Draper’s Microfluidic Gingival Model, a Breakthrough for Oral Health Research


With funding from Colgate-Palmolive, a team of engineers and clinicians used Draper’s PREDICT96 device to grow and maintain gingival tissue in the lab for 28 days. Credit: Draper

“Draper’s MOUTH model gives customers a 28-day stable culture window, providing a robust platform for evaluating therapeutic agents and disease progression,” says Else Vedula, Ph.D., a principal member of the technical staff at Draper.

New research from Draper indicates that gum tissue grown in the laboratory can remain viable for 28 days—three weeks longer than existing models. The duration is a potential boon to the R&D efforts at pharmaceutical and oral care companies that can benefit from a month-long investigation window.

“Draper’s MOUTH model gives customers a 28-day stable culture window, providing a robust platform for evaluating therapeutic agents and disease progression,” says Else Vedula, Ph.D., a principal member of the technical staff at Draper. Vedula’s research focuses on microtissues, also known as organ-on-a-chip technology or microphysiological systems. The paper was published in the Nature journal Communications Biology.

Nearly half of American adults suffer from gum disease, according to the Centers for Disease Control and Prevention. Gingivitis, periodontal disease and other gum diseases are among the top reasons patients visit a dentist.

Draper’s microtissues are revolutionary because researchers can run dozens of tests on hundreds of tiny organ tissue models at once. Scientists grow the microtissues, which are about the size of an apple seed, using actual human tissue. A special high-throughput device, called PREDICT96 by Draper, keeps the microtissues “alive” for weeks, infusing them with nutrients and tracking their reactions in real-time. Draper’s PREDICT96 sets a new standard as an automated, high-throughput and reproducible platform for tissue engineering.

Funding for Draper’s MOUTH gum tissue model was provided by Colgate-Palmolive. Working hand-in-hand with Draper scientists, Colgate scientists recommended integral oral cell types to include in the research and shared their own experimental research on oral physiology, structure and function with the Draper research team. Colgate scientists also supported the experimental design and strategy, as well as contributed to the interpretation of results.

In the study, researchers modeled healthy and disease states of gum tissue, establishing a multi-week window that meets the test-and-recovery rate of many gum disease therapies. The microtissue model, named MOUTH, stands for “Microfluidic model of Oral physiology for Understanding Tissue Health.”

Draper’s MOUTH model in PREDICT96 consists of three cell types that naturally make up human gum tissue. The tissues were viable for 28 days and supported by each other, recirculating fluid flow and a Draper custom media. Draper’s microtissues formed a multi-layer tight barrier structure that replicated healthy human gum tissue with relevant protein expression, accurate response to inflammation and the longest available recovery window for drug screening.

The MOUTH model is the first physiologically relevant high-throughput gingival, or gum, tissue model with near real-time readouts of tissue health and inflammation. Researchers established a “multi-week experimental window in which transepithelial electrical resistance (TEER) was stable, indicating mature, homeostatic barrier function over an extended length of time in vitro,” according to the paper. They also demonstrated an inflammatory disease state of MOUTH, in which cytokine secretion increased and barrier function decreased in response to an initial inflammatory stimulus.

The fact that TEER was sensitive to states of inflammation is noteworthy, says co-author Ashley Gard of Draper’s Tissue Engineering group, “because it indicates that Draper’s MOUTH model is versatile enough for disease modeling. The near-real time readout of TEER (barrier function) is important since the main function of gum tissue is to serve as the primary protective barrier in the mouth.

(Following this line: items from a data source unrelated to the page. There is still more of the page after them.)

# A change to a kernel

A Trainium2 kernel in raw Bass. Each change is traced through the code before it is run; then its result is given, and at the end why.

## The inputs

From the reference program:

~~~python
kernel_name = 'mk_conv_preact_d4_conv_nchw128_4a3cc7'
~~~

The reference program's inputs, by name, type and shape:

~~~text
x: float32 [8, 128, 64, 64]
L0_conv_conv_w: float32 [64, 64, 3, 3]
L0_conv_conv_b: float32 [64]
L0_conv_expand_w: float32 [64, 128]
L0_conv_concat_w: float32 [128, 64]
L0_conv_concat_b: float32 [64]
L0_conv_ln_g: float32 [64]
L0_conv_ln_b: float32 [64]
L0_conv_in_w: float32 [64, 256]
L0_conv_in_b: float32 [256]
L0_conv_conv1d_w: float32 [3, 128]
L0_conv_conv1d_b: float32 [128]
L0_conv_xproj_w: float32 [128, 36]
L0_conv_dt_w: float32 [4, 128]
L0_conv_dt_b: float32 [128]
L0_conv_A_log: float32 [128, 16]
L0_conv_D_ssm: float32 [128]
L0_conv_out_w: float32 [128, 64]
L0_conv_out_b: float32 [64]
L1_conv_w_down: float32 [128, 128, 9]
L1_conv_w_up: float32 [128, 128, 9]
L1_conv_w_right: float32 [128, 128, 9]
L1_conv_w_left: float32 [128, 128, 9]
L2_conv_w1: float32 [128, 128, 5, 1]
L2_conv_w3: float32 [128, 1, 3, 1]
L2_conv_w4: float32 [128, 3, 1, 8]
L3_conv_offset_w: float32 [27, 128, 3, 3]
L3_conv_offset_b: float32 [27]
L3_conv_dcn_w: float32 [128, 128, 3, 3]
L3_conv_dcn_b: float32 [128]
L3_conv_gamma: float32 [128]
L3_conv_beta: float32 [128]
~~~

Our research opens the door for all sorts of preclinical investigations and R&D efforts, including infections impacting the lungs and mouth, such as influenza and COVID-19.”

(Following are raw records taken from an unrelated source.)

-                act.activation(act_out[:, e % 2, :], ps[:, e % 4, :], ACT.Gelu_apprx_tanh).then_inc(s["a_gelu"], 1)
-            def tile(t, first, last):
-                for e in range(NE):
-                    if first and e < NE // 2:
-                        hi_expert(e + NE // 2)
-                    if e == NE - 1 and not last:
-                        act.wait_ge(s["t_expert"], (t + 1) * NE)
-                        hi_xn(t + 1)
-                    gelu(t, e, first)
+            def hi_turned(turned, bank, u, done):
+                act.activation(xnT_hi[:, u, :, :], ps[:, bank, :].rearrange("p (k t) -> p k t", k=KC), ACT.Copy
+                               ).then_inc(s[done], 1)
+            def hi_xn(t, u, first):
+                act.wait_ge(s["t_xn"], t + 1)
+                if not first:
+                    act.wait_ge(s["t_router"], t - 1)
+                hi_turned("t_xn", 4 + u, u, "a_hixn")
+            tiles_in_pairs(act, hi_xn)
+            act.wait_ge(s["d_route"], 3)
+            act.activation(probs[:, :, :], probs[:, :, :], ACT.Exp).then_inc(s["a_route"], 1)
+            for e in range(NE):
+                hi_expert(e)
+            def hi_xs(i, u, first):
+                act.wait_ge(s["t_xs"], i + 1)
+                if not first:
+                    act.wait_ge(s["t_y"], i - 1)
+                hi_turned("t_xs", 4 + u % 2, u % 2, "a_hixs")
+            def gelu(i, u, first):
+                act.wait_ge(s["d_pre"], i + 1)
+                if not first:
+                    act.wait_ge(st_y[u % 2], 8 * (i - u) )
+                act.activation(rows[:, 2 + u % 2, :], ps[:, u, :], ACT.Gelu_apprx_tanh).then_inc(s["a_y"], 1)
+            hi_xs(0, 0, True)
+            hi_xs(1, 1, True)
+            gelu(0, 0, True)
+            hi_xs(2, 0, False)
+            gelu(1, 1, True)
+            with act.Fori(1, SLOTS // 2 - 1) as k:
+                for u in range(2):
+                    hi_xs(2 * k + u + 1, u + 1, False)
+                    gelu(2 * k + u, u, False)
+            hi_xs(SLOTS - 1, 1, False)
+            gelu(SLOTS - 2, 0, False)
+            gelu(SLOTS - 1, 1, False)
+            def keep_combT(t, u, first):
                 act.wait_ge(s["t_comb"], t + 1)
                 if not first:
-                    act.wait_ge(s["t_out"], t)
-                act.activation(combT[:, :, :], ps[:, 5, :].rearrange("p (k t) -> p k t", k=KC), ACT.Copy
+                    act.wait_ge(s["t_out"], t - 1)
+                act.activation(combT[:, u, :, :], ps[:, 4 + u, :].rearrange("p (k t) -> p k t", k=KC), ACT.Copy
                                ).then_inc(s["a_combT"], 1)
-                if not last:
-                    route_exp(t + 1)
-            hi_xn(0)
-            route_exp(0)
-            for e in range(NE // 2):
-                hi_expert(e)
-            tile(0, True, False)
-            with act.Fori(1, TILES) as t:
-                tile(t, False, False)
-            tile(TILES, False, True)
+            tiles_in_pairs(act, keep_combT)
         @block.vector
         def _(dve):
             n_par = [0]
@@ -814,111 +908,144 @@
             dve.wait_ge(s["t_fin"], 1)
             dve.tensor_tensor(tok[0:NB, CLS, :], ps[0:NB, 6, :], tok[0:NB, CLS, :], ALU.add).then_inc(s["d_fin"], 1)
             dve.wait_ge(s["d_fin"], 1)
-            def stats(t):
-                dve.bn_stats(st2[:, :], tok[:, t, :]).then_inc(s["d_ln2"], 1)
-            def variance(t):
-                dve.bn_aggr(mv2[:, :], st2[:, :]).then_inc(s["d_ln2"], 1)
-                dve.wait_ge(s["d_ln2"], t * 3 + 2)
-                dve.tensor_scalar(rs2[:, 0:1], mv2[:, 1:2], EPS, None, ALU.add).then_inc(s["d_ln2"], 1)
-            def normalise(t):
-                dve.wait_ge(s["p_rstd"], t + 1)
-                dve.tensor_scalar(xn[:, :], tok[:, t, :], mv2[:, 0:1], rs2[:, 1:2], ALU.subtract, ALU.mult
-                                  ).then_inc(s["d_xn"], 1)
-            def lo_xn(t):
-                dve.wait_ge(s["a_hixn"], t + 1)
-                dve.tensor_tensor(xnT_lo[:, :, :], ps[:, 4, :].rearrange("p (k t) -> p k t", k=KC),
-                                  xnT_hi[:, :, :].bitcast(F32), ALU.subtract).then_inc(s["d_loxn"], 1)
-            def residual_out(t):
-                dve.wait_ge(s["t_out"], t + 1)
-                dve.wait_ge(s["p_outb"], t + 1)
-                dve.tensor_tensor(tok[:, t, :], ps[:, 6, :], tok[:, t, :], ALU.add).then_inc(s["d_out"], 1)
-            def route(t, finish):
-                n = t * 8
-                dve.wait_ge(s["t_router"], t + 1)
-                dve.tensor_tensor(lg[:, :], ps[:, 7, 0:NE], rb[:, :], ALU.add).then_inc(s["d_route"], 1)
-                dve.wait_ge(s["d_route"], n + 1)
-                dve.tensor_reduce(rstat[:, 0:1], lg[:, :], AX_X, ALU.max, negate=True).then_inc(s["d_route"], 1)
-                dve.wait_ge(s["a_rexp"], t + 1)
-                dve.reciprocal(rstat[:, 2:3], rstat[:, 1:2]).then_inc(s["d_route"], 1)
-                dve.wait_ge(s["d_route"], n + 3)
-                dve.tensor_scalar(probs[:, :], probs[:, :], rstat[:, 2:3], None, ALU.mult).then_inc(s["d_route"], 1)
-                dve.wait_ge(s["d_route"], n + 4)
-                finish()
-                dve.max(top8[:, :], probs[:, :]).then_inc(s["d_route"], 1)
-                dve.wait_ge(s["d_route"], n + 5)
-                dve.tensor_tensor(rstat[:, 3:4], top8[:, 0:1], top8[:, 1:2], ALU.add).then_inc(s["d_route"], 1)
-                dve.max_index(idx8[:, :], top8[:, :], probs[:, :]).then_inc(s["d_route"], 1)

Microphysiological systems, like Draper’s MOUTH, are a more recent addition to the dental, oral and craniofacial research communities, says Tim Petrie, head of Strategy and Business Development, Pharmaceutical R&D Technologies at Draper. “Draper MOUTH, with its high-throughput and 28-day culture time, sets us leagues apart from competitive models in this space,” Petrie said.

Draper’s PREDICT96 microtissue platform is currently being used by Draper and its customers and partners to develop and validate individual tissue models of the liver, kidney, vasculature, lung, tumor and colon and to evaluate immune-oncology approaches.